Algebraic Topology

Product Information

I'm hoping that will not only expose me to the cutting edge,but allow me to work with one of the greats. Now it is true that he doesn't assume too much background in abstract algebra (knowing the basics of groups, rings, and modules is more than sufficient). The first equation for polytropic index n ≠–1, ±∞ depends on five free parameters, while the other equation is for, n ＝ ±∞ and depends on three free parameters.

Before introducing a concept, he will motivate it by proper examples and proves theorems after stating some interesting consequences hence great for self study. This introductory text is suitable for use in a course on the subject or for self-study, featuring broad coverage and a readable exposition, with many examples and exercises. Whether this is a good book or a bad book depends on your background, what you hope to gain from it, how much time you have, and (if your available time is not measured in years) how willing you are to take many things on faith as you press forward through homology, cohomology and homotopy theory. Long story short I think once you have learned the contents of Chapters 0 and 1 in Hatcher from some source, you can just read the rest of it.I feel that I should add my own answer here, now that I am more or less done reading homotopy and homology from Hatcher's text. Homologie singulière des éspaces fibrés has as clear and economical an account of spectral sequences as I've seen anywhere.

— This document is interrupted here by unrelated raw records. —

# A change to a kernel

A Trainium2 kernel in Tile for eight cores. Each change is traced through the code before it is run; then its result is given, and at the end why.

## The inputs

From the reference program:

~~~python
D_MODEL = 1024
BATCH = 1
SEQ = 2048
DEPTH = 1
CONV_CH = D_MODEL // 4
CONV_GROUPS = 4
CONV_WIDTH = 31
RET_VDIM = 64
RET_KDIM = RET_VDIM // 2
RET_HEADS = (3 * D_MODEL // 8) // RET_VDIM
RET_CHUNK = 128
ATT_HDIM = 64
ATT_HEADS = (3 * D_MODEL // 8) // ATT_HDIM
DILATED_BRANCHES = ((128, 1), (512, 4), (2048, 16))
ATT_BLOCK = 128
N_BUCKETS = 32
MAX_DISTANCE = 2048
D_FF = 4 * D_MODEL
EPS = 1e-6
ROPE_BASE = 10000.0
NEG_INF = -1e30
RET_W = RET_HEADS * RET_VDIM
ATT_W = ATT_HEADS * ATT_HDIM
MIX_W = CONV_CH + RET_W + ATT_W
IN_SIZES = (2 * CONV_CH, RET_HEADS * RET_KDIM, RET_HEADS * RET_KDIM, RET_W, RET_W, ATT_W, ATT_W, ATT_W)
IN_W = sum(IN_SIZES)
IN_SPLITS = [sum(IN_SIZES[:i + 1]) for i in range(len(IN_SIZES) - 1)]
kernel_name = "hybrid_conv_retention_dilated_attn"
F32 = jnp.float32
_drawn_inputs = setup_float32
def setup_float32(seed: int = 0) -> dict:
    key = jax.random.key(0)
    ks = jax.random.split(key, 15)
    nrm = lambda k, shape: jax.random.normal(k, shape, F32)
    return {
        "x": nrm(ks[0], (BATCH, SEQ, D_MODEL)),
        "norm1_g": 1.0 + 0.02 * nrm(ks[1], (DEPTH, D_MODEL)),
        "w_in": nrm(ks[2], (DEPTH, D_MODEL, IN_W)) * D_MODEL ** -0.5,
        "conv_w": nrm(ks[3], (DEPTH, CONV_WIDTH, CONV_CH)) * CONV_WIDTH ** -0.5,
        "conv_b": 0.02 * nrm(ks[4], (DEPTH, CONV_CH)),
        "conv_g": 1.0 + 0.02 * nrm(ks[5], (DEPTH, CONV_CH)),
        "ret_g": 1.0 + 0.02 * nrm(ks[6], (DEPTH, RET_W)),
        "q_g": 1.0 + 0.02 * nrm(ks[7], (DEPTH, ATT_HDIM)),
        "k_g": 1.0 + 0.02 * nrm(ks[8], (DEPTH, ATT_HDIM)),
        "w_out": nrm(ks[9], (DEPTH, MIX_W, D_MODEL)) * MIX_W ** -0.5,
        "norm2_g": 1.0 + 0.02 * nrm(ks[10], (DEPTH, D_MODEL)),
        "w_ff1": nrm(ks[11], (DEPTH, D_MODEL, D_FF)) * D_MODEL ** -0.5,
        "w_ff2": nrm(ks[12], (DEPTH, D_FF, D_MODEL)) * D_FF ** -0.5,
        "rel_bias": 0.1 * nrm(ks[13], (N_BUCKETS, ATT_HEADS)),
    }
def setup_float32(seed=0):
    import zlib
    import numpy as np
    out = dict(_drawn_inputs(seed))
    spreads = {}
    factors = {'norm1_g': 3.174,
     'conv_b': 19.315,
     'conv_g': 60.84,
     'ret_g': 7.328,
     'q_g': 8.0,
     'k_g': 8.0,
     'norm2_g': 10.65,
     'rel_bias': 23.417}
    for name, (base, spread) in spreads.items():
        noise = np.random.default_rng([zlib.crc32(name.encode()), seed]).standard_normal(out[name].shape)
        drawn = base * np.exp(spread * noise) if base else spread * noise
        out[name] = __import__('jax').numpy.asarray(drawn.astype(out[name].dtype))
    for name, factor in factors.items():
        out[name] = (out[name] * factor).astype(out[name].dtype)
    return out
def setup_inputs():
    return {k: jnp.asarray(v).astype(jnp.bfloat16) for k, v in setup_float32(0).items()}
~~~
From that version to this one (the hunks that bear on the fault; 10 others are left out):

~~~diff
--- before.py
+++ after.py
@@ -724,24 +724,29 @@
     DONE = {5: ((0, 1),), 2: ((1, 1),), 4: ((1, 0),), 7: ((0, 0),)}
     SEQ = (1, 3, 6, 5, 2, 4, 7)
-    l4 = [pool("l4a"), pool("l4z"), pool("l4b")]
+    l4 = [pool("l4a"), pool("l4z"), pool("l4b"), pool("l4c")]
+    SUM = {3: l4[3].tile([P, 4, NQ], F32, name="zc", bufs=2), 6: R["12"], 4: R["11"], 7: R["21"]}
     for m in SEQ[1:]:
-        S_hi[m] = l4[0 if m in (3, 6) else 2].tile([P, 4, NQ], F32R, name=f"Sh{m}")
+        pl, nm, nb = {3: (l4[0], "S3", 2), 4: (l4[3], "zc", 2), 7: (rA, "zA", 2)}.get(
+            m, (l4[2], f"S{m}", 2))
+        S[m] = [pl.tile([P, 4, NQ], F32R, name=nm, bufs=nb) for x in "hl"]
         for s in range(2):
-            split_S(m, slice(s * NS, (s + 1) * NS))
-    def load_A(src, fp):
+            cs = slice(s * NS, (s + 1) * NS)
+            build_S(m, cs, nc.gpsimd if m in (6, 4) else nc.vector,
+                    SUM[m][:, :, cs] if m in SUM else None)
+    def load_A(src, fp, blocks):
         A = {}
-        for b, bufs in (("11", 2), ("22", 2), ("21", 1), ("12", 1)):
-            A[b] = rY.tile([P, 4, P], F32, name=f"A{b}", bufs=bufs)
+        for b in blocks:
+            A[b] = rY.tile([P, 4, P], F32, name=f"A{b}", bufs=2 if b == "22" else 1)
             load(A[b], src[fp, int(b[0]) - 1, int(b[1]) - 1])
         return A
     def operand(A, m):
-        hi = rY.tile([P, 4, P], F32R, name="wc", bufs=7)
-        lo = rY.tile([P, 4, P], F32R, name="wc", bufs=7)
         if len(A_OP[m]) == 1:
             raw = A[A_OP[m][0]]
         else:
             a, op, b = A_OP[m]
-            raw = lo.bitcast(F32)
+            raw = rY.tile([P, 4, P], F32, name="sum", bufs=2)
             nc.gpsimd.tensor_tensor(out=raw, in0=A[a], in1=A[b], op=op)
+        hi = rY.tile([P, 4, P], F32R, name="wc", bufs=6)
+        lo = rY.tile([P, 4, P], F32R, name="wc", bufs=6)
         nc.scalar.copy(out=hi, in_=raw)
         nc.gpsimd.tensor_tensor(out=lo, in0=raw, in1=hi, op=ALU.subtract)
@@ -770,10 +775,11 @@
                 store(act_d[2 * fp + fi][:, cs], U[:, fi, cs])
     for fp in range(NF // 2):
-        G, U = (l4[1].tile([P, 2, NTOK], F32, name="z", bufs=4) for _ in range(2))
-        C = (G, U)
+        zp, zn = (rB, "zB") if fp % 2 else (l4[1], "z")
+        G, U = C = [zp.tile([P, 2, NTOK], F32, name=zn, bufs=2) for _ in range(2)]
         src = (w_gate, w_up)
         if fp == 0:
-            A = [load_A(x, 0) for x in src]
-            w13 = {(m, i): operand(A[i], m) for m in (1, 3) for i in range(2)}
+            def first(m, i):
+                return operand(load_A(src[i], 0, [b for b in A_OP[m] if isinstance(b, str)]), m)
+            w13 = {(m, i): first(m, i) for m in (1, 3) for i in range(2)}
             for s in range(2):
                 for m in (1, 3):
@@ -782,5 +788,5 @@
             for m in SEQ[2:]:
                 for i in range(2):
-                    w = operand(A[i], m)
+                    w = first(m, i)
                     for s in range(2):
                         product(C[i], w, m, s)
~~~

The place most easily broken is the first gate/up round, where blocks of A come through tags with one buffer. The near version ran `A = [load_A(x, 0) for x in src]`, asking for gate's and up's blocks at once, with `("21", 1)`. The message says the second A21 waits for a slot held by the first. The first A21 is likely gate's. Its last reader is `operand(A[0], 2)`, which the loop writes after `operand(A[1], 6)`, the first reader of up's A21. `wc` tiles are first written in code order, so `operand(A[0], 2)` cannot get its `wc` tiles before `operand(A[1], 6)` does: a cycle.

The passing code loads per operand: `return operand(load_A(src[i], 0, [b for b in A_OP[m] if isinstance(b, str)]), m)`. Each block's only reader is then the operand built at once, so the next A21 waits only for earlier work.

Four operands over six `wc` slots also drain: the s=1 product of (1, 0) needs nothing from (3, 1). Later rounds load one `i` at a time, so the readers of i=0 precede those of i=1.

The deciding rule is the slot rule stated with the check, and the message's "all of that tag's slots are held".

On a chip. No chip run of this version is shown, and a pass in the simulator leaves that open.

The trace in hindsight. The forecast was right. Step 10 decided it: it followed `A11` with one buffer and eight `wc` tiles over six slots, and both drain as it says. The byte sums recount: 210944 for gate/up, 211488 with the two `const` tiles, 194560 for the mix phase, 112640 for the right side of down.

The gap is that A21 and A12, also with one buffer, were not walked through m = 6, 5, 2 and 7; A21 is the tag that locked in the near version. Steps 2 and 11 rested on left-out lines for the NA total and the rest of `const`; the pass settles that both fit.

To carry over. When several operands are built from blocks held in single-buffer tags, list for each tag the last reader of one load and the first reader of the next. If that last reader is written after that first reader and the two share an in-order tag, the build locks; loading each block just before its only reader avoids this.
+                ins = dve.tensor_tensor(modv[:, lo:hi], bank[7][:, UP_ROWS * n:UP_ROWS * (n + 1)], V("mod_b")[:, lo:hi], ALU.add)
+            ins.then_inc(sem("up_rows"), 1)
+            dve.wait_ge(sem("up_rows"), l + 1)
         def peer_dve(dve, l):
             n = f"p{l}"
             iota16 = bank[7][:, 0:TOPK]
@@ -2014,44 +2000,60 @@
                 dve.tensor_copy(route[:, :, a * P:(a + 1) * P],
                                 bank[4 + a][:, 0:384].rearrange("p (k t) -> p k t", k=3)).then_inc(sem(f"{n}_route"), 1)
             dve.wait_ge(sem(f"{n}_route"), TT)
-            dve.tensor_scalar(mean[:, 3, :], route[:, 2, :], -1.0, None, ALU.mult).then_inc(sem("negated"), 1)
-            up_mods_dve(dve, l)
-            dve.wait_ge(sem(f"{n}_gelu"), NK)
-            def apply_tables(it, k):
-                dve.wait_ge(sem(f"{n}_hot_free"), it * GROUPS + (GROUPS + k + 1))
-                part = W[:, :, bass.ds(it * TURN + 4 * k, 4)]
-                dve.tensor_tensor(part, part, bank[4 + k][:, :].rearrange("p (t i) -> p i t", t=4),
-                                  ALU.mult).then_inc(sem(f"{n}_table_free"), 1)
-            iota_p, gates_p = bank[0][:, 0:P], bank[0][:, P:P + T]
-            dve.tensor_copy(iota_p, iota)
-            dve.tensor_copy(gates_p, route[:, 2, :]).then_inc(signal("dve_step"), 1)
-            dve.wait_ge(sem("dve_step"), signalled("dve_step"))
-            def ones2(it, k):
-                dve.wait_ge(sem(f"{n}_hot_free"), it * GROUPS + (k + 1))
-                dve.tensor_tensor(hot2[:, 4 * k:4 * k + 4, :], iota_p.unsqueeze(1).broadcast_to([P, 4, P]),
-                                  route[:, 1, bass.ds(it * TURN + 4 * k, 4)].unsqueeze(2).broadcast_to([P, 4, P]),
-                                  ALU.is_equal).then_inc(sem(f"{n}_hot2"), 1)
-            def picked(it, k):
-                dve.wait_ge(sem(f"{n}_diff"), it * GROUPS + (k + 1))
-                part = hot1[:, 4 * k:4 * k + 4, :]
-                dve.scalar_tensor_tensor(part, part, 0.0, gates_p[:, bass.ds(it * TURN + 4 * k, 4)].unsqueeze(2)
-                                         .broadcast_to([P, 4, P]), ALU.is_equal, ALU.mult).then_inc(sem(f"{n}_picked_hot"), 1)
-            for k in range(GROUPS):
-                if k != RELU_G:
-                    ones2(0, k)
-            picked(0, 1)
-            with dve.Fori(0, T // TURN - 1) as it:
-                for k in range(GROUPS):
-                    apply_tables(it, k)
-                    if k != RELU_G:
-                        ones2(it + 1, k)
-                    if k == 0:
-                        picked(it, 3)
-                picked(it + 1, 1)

Often done with simple examples, this gives an opportunity to get comfortable with them first and makes this book about as readable as a book on algebraic topology can be.

such that f ′ ∘ f ≃ 1 X {\displaystyle f' \circ f \simeq 1_X} and g ′ ∘ g ≃ 1 Y {\displaystyle g' \circ g \simeq 1_Y} then this means we have homotopies Φ : X × I → X {\displaystyle \Phi : X \times I \to X} and Γ : Y × I → Y {\displaystyle \Gamma : Y \times I \to Y} such that Φ 0 = 1 X {\displaystyle \Phi_0 = 1_X} , Φ 1 = f ′ ∘ f {\displaystyle \Phi_1 = f' \circ f} , Γ 0 = 1 Y {\displaystyle \Gamma_0= 1_Y} , Γ 1 = g ′ ∘ g {\displaystyle \Gamma_1 = g' \circ g} (along with two more homotopies going in the other direction). A unique feature of the book is the inclusion of many optional topics which are not usually part of a first course due to time constraints, and for which elementary expositions are sometimes hard to find.BibTeX key MR1867354 entry type book address Cambridge year 2002 pages xii+544 publisher Cambridge University Press mrreviewer Donald W.